Il presidente palestinese, Mahmoud Abbas, non ha trovato parole sufficientemente dure per condannare il “tradimento” degli Emirati. Lo stesso ha fatto chi continua a opporsi alla pace (gli ayatollah iraniani) e chi ancora è attaccato agli Accordi di Oslo e alla soluzione dei due Stati. Infatti, ufficializzando le relazioni diplomatiche tra Israele e il nuovo leader arabo, gli Emirati, gli Accordi di Abramo voltano pagina rispetto a quelli di Oslo. La palma dell’ipocrisia spetta all’Unione Europea, che continua a difendere nella teoria il diritto internazionale e a violarlo nella pratica.
Se il presidente Trump fosse rieletto e Kushner potesse proseguire la propria azione, gli accordi tra Israele ed Emirati resterebbero nella storia come il momento in cui israeliani e arabi hanno ritrovato il diritto di parlarsi di nuovo, come fu per l’abbattimento del Muro di Berlino, che rappresenta il momento in cui i tedeschi dell’Est hanno riconquistato il diritto di comunicare con i propri parenti dell’Ovest.
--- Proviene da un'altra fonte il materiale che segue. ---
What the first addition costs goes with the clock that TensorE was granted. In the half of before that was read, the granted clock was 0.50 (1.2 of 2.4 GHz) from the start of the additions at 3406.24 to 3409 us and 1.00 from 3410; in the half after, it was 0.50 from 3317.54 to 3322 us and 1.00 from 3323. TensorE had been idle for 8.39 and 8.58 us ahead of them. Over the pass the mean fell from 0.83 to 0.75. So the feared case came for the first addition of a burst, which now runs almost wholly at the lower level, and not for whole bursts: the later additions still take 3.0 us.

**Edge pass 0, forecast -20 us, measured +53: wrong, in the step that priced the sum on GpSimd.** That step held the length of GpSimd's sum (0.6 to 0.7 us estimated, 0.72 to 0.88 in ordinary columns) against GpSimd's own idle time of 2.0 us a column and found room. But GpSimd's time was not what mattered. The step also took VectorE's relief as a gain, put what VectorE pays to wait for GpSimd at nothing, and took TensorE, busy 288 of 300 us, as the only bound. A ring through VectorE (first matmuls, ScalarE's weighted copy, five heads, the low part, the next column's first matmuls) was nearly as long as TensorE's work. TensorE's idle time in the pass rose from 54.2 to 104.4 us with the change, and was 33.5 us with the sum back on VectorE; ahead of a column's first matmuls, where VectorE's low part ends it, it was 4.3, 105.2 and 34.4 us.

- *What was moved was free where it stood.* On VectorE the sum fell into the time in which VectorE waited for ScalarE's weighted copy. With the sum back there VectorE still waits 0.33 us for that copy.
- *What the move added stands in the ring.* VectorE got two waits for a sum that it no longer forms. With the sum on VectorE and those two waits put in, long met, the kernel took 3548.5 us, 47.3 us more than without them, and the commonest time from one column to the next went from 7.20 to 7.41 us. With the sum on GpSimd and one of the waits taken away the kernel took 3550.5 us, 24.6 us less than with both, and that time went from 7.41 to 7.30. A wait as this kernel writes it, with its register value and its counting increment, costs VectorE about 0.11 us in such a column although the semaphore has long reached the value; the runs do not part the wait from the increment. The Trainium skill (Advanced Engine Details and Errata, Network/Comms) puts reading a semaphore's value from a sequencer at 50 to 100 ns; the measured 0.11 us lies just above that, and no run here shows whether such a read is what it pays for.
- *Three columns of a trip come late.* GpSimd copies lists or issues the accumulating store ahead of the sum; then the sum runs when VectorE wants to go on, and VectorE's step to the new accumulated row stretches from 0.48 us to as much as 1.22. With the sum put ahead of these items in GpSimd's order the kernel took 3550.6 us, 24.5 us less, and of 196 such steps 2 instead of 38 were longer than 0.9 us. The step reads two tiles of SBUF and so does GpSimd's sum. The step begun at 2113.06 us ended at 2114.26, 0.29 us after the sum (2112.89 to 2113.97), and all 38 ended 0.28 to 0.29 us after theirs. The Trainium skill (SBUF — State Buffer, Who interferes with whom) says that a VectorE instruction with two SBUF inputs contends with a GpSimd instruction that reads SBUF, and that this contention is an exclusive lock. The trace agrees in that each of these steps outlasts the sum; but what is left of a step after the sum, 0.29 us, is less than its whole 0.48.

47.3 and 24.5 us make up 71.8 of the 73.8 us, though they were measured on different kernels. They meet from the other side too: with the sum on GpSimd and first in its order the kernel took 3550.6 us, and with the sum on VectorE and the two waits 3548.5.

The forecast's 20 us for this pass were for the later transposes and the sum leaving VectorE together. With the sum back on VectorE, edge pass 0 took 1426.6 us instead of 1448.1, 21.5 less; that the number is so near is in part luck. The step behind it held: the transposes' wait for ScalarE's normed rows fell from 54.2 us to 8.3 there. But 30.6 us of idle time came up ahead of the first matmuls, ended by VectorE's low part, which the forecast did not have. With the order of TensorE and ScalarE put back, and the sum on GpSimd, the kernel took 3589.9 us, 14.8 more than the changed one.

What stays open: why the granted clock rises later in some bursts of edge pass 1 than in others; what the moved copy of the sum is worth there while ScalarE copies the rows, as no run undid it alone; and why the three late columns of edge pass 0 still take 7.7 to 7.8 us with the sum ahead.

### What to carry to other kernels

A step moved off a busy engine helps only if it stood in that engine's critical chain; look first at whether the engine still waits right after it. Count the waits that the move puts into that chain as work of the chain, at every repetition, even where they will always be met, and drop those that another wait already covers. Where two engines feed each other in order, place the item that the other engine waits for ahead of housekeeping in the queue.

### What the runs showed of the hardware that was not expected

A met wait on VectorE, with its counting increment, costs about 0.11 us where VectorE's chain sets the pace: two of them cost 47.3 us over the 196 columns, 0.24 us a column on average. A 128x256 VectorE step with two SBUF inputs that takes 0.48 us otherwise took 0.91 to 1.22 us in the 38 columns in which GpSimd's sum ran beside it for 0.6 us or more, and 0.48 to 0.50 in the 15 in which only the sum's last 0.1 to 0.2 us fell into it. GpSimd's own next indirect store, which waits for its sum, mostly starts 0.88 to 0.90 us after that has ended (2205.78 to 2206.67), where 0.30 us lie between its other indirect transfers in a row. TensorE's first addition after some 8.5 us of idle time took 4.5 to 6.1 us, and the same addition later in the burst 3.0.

Se invece Joe Biden venisse eletto, il rosicchiamento dei territori arabi da parte di Israele e la “guerra senza fine” riprenderebbero in tutta la regione.
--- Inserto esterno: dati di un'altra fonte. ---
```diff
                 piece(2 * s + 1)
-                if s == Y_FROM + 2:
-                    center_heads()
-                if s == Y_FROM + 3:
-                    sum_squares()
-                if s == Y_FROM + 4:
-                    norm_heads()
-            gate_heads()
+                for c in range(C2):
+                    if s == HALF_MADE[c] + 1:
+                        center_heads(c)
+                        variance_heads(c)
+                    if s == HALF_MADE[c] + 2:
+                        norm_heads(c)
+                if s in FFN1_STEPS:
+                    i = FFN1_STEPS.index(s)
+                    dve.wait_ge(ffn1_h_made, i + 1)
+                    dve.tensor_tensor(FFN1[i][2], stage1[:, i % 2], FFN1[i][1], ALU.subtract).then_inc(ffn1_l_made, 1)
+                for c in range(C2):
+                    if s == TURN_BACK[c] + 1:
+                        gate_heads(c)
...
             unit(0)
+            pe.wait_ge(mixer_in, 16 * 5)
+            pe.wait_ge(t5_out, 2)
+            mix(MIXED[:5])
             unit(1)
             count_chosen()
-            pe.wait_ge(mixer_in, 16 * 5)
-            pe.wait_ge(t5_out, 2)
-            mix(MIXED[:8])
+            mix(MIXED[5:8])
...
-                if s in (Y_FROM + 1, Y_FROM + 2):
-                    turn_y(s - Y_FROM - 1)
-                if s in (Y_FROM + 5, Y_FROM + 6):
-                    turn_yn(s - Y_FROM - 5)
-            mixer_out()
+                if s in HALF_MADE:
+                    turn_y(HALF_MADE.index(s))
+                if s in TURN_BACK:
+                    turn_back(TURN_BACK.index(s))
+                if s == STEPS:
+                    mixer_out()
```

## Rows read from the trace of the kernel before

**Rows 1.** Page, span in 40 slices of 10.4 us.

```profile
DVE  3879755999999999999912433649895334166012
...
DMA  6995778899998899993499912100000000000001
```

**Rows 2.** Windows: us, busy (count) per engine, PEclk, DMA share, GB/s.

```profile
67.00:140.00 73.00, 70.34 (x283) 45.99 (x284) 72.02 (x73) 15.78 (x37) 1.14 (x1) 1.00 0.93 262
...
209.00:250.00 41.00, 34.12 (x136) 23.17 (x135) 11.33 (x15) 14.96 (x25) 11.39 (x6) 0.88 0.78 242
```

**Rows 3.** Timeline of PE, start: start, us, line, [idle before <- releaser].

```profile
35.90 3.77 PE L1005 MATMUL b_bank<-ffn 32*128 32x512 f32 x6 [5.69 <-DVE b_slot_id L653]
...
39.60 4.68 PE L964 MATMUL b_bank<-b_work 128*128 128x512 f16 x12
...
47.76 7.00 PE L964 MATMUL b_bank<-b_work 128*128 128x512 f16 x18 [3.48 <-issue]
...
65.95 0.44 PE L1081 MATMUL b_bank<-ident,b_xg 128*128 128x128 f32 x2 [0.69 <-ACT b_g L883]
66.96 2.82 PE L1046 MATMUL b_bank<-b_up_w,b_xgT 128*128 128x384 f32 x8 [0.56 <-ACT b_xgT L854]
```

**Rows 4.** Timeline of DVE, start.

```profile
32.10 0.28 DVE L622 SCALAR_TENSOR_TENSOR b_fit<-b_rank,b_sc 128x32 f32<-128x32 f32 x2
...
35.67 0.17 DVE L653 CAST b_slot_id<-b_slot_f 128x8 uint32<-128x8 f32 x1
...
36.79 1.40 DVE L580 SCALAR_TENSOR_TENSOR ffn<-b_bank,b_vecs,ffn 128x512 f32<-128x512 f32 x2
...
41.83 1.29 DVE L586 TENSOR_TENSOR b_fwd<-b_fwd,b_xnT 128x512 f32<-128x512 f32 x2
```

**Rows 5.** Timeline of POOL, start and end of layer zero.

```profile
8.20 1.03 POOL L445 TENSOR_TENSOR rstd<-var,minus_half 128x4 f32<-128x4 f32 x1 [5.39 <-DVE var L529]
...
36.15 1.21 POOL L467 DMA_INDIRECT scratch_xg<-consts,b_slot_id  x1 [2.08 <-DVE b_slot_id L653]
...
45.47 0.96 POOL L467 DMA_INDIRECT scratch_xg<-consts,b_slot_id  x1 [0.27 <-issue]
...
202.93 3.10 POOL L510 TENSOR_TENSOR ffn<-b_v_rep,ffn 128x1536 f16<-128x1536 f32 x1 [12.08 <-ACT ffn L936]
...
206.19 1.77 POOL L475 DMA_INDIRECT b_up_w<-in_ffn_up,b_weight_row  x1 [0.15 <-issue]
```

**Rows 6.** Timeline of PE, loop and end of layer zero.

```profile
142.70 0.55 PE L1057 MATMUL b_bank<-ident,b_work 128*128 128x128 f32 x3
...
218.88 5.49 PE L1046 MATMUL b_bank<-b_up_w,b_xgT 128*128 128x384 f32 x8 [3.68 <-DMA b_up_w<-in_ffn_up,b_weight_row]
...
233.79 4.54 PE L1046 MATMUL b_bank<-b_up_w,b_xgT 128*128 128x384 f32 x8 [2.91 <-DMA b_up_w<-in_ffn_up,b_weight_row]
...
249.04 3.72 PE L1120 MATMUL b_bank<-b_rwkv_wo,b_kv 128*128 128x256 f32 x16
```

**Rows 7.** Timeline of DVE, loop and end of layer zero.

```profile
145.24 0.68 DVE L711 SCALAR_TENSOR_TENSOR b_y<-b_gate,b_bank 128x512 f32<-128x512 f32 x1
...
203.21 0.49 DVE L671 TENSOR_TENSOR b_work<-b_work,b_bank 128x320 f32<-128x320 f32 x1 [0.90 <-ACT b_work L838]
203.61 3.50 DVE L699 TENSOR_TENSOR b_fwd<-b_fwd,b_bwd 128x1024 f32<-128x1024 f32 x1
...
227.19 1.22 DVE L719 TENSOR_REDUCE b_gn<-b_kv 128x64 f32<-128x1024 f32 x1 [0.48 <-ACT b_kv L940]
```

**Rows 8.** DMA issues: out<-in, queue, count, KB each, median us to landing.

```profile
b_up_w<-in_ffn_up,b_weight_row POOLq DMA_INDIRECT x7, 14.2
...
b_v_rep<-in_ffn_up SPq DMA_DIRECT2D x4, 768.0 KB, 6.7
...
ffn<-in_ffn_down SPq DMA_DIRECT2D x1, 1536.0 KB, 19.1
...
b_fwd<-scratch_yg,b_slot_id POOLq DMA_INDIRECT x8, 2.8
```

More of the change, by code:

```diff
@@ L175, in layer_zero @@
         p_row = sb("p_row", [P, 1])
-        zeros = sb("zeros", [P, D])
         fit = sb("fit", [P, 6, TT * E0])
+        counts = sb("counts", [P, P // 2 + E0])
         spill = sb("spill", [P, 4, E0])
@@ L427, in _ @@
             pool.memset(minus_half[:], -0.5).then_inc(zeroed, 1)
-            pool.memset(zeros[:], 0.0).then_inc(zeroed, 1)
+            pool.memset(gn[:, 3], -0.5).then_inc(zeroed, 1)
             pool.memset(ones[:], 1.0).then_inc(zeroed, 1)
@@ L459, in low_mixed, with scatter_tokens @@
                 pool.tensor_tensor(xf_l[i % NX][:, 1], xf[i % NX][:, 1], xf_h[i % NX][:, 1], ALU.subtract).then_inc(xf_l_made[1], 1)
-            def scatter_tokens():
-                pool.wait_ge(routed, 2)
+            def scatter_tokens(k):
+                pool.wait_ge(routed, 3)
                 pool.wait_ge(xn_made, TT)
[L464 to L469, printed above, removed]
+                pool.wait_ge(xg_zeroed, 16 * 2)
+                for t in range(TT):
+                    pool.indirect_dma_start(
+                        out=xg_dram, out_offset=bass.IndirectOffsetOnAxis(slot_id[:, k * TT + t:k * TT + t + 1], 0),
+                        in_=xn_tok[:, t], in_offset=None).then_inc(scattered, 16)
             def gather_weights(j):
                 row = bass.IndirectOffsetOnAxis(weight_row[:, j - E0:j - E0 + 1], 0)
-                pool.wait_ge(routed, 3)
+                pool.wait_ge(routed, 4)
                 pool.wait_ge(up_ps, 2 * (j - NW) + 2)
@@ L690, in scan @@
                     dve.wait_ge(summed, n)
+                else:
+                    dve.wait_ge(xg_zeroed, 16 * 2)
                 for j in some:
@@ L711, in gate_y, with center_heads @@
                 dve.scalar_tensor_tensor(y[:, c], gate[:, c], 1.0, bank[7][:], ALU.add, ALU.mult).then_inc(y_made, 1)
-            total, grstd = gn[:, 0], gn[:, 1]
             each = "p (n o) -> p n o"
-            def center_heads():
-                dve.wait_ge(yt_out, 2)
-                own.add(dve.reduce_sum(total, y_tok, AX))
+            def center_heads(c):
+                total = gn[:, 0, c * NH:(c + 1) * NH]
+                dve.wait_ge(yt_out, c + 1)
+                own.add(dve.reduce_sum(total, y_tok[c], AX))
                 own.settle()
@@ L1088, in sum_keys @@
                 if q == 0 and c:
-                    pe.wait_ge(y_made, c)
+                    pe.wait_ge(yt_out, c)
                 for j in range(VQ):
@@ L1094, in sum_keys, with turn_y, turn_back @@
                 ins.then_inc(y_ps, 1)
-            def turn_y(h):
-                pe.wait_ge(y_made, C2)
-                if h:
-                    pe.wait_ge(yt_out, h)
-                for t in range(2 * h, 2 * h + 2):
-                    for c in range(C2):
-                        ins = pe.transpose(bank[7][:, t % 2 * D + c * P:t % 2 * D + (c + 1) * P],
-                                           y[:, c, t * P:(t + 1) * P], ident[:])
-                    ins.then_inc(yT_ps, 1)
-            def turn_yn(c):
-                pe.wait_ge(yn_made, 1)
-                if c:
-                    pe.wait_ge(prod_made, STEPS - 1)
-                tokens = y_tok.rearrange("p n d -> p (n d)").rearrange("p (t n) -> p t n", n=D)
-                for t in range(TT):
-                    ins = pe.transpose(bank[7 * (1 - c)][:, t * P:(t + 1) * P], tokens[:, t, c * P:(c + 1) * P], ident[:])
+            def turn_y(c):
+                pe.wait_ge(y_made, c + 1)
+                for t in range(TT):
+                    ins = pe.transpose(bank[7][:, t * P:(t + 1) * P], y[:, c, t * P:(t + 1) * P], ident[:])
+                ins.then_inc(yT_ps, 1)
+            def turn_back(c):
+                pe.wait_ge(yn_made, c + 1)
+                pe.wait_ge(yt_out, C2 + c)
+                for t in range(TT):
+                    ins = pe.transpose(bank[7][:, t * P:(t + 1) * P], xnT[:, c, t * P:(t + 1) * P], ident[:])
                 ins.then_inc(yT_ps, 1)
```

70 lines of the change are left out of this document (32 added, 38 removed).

Le relazioni tra Israele ed Emirati si erano stabilizzate già da molto tempo, senza un trattato di pace, dal momento che c’è mai stata guerra dichiarata tra i due Paesi. Gli Emirati acquistano armi dallo Stato ebraico segretamente da una decina d’anni [5]. Con il tempo, questo commercio si è intensificato, in particolare nel campo delle intercettazioni telefoniche e della sorveglianza internet. Inoltre, è già operativa un’ambasciata israeliana, sotto copertura di una delegazione presso un oscuro organismo dell’ONU con sede negli Emirati. Gli Accordi di Abramo rimettono pertanto in causa il discorso dominante arabo-israeliano e stravolgono le relazioni interne dell’intera regione.
[1] “La decolonizzazione d’Israele è iniziata”, di Thierry Meyssan, Traduzione Rachele Marmetti, Rete Voltaire, 26 maggio 2020.
[2] “Jared Kushner riordina il Medio Oriente”, di Thierry Meyssan, Traduzione Matzu Yagi, Megachip-Globalist (Italia) , Rete Voltaire, 19 dicembre 2017, “Jared Kushner e il “diritto alla felicità” dei palestinesi”, di Thierry Meyssan, Traduzione Rachele Marmetti, Rete Voltaire, 26 giugno 2018.
[3] “Abraham Accords Peace Agreement”, Voltaire Network, 15 September 2020. « Le président Donald J. Trump œuvre en faveur de la paix et de la stabilité au Moyen-Orient », États-Unis (White House) , Réseau Voltaire, 15 septembre 2020.
[4] “La prima guerra della NATO-MO rovescia l’ordine regionale”, di Thierry Meyssan, Traduzione Rachele Marmetti, Rete Voltaire, 24 marzo 2020.
[5] “Algeria, Egitto, Emirati Arabi, Marocco e Pakistan hanno acquistato armi da Israele”, Rete Voltaire, 12 giugno 2013.